You see that too high an $\alpha$ leaves you with too much noise, while too low an $\alpha$ removes most of the signal. However, even with medium smoothing (the red line), you can see that the smoothed line lags behind on the actual pattern. That's because the smoothing is based on the past, and doesn't account for the direction in which the data is moving. We can add an estimator, $b_t$, for the direction in which the data is moving to reduce the lag. This is called the Holt smoother: \[ s_{t+1} = \alpha x_{t+1} + (1 - \alpha) (s_t + b_t) \] \[ s_0 = x_0 \] \[ b_{t+1} = \beta (s_{t+1} - s_t) + (1 - \beta) b_t \] \[ b_0 = 0 \] And as you can see, the Holt smoother manages much better to follow the actual pattern.

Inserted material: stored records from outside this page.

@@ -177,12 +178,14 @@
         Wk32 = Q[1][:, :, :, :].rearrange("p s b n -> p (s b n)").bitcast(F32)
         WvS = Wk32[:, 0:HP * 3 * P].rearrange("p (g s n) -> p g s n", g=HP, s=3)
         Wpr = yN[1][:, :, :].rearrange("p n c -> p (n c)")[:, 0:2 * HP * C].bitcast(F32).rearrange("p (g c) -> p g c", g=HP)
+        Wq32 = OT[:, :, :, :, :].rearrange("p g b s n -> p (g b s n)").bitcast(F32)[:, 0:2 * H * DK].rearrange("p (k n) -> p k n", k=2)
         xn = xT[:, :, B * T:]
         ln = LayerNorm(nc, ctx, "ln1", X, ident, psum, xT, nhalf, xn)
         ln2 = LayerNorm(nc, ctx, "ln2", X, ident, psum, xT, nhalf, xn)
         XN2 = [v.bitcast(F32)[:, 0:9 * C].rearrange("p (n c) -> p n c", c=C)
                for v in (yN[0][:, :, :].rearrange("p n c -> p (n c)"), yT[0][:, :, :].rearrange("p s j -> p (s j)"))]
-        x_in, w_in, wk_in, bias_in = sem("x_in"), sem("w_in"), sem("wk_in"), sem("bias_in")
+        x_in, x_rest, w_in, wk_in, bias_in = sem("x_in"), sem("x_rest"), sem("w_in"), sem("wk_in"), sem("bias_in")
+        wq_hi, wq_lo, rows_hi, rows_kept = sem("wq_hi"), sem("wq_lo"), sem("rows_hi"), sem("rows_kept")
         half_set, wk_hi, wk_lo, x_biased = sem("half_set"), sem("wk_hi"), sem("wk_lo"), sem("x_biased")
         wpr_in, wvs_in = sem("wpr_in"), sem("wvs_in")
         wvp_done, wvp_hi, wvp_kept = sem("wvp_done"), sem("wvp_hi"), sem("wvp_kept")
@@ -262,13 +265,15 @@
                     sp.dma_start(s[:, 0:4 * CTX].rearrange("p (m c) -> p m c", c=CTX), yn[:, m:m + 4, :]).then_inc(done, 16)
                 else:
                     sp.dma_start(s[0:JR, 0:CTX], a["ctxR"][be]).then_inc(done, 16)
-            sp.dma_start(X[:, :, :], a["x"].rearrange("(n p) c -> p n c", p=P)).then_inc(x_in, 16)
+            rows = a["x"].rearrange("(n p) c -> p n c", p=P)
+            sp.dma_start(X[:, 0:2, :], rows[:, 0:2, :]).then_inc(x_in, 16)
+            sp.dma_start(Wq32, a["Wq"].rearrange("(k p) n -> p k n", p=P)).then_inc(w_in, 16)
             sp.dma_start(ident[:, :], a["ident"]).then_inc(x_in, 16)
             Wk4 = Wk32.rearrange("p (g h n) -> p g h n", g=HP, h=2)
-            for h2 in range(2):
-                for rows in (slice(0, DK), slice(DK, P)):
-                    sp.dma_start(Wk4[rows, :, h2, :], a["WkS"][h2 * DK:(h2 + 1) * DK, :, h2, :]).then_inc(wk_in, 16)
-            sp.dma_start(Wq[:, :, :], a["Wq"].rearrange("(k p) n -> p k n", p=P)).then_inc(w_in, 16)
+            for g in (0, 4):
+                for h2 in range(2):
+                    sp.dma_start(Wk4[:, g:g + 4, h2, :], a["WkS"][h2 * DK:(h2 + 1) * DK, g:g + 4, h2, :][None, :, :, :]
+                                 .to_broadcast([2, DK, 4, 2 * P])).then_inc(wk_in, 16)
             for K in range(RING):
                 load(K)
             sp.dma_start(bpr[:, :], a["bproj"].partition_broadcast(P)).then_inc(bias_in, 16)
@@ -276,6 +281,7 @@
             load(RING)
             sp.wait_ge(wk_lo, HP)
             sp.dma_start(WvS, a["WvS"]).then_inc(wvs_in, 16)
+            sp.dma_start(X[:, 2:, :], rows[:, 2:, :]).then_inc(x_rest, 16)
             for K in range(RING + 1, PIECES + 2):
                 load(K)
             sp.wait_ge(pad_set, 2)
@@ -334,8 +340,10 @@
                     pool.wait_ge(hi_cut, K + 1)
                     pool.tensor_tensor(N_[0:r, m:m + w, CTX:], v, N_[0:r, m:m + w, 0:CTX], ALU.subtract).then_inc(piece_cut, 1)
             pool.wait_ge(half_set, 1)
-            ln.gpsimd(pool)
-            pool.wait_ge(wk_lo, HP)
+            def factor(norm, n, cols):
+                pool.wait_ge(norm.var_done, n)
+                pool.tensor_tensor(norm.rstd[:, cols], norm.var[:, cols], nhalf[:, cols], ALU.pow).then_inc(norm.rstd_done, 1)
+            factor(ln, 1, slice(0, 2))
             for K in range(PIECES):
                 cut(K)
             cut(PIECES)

Why does exponential smoothing work?

Let's see what we can learn from the Holt smoother to build a quantile estimator. First, notice that exponential smoothing (ignore the trend for now) smoothes towards the mean of the data. I can think of two ways to show this.

The explanation I've seen most is that the exponential smoother is approximately a weighted average of the data, but this is not very insightful. Instead we'll use another explanation: It turns out that the exponential smoother is basically just doing on-line gradient descent to find the mean of the data. This works as follows. Let's say we want to minimize the sum of squared errors with respect to a constant $s$: \[ \sum_{i=0}^t (x_i - s)^2, \] then we can differentiate with respect to $s$ and set the derivative to zero, to find the best $s$: \begin{align} 0 &= \frac{d} {ds} \sum_{i=0}^t (x_i - s)^2 \\ &= \sum_{i=0}^t -2 (x_i - s) \\ &= 2ts - \sum_{i=0}^t 2 x_i \\ \end{align} Divide by 2t and rearrange and you get \[ s = \frac{\sum_{i=0}^t x_i} {t}, \] so the mean actually minimizes the sum of squared errors. If instead we want to use on-line gradient descent on the sum of squared errors, then we just take the gradient of a single squared error: \[ \frac{d} {ds} (x_t - s)^2 = -2 (x_t - s), \] and replace the 2 with a step size $\alpha$ to get the

update rule

: \[ s_{t+1} = s_t - \alpha(- (x_t - s_t)) = \alpha x_t + (1 - \alpha) s_t. \]

So, maybe we just replace sum of squared errors with a loss function that gets minimized by a quantile, use its gradient and we're done?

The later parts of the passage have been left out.